You tried not to let this deter you. "...oh?"
"He said that while you were shopping, you seemed really on edge." Detective Greene said. "To the point that you visibly flinched when you heard your cell phone ring. Care to explain?"
"Yes." You answered, calmly. You folded your hands in your lap. "I have a general anxiety disorder. That evening, Theresa said something deeply troubling that sent me into a panic attack. That's why I left."
"What did she say that was so troubling?"
You paused. Did she really need to know this? Or was she just nosy?
"She commented that I looked like I could be pregnant." You told the truth. "And while insisting I was pregnant, brought up my mother's suicide and suggested I do the same."
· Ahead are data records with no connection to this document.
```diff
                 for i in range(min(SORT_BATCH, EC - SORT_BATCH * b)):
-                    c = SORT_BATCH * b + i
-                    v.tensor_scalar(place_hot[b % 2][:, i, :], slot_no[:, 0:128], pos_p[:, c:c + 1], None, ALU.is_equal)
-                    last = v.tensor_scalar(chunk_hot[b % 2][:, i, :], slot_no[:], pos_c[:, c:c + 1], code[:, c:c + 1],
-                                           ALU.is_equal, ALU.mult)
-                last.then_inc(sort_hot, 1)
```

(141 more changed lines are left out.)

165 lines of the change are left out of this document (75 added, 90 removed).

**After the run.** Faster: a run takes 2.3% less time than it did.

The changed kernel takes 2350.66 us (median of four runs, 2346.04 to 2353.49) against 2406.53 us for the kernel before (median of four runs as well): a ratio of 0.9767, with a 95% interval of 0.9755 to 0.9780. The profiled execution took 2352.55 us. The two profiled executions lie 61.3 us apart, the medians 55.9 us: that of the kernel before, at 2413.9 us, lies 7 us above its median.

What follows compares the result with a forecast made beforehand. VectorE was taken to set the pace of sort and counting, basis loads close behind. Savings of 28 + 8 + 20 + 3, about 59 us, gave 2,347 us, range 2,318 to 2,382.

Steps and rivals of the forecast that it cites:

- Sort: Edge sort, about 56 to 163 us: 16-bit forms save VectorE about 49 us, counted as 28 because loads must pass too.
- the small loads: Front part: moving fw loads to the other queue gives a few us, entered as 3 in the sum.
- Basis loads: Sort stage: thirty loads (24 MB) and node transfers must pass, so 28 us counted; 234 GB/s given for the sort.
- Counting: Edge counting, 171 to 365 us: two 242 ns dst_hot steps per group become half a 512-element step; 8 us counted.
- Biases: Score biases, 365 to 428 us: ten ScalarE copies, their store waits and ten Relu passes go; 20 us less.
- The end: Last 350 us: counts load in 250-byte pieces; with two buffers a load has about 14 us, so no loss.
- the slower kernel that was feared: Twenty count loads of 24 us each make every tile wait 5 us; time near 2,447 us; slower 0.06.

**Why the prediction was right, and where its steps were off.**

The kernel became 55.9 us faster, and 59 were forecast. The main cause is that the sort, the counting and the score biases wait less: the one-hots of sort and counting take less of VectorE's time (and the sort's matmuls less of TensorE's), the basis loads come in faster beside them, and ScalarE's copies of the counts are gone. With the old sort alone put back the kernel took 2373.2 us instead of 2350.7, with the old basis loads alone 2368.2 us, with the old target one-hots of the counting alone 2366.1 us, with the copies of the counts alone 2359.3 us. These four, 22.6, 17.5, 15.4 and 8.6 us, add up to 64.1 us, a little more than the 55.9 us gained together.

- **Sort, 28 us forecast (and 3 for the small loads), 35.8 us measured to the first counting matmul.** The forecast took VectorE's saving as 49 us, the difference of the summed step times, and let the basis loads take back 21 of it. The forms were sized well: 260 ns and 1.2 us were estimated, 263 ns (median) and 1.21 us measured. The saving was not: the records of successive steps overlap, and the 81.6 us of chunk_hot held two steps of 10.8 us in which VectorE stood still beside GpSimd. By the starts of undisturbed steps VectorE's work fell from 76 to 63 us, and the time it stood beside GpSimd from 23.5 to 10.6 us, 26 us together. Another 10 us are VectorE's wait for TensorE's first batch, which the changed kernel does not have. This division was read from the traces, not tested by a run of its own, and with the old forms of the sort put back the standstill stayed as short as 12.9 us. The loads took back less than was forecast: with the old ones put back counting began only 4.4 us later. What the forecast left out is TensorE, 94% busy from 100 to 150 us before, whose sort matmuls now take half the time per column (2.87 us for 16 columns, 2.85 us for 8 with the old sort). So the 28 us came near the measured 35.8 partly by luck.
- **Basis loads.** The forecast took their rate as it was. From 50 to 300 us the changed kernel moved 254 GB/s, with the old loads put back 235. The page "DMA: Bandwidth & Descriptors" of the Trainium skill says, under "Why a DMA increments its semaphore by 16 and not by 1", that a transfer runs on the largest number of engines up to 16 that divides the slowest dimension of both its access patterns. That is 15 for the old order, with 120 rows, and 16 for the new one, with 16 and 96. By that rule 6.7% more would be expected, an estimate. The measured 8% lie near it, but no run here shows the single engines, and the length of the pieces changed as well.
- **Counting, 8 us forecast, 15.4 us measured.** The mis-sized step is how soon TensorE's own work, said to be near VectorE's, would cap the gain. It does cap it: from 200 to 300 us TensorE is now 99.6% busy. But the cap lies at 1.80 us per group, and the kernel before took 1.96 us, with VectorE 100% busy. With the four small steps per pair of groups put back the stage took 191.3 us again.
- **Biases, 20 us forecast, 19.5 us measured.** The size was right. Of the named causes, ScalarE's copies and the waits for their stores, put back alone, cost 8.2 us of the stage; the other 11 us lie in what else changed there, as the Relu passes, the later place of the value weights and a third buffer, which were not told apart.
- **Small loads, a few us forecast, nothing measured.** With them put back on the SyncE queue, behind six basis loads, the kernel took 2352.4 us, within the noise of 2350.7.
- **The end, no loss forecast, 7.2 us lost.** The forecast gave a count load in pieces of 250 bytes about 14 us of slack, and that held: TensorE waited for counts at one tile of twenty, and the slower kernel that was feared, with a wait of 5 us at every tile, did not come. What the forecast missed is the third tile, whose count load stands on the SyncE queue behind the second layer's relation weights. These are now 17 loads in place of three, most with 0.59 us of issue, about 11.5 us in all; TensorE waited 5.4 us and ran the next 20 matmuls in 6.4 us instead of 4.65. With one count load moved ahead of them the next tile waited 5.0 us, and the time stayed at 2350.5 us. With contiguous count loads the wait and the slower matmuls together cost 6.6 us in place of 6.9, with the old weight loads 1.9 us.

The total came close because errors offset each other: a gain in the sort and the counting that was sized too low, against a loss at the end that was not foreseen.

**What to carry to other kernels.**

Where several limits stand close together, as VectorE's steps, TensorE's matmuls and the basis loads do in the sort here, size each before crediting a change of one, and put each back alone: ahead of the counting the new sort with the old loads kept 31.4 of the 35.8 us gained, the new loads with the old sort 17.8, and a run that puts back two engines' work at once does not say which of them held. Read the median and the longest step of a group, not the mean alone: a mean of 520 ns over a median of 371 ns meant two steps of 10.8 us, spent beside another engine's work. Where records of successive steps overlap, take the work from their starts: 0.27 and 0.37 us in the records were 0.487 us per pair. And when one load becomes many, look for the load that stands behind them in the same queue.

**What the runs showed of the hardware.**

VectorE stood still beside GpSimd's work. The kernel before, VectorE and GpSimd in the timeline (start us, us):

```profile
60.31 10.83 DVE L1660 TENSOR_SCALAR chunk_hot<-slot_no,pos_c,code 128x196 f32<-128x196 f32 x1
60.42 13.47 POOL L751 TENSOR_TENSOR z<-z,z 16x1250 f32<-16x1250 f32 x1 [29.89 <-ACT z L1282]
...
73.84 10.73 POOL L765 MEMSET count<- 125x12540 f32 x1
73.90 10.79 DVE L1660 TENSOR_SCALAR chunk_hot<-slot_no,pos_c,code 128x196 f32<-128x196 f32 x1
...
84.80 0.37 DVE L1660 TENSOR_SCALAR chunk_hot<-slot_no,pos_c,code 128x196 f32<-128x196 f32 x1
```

Detective Greene went quiet for a moment, then lowered her head. "...that is a very awful thing to say, yes."
You were on the verge of tears. You covered your mouth with your hand. "And Theresa knows that talking about my mother is triggering to me. So she was just being cruel for the sake of it."
"So you left." Detective Greene repeated, for what felt like the hundredth time.
"I went to the drug store and I bought a pregnancy test." You admitted. "Because she just has so much power over me."
You didn't care if this suddenly gave you motive. It meant nothing to you anymore. You just wanted to tell someone impartial what a piece of shit she was.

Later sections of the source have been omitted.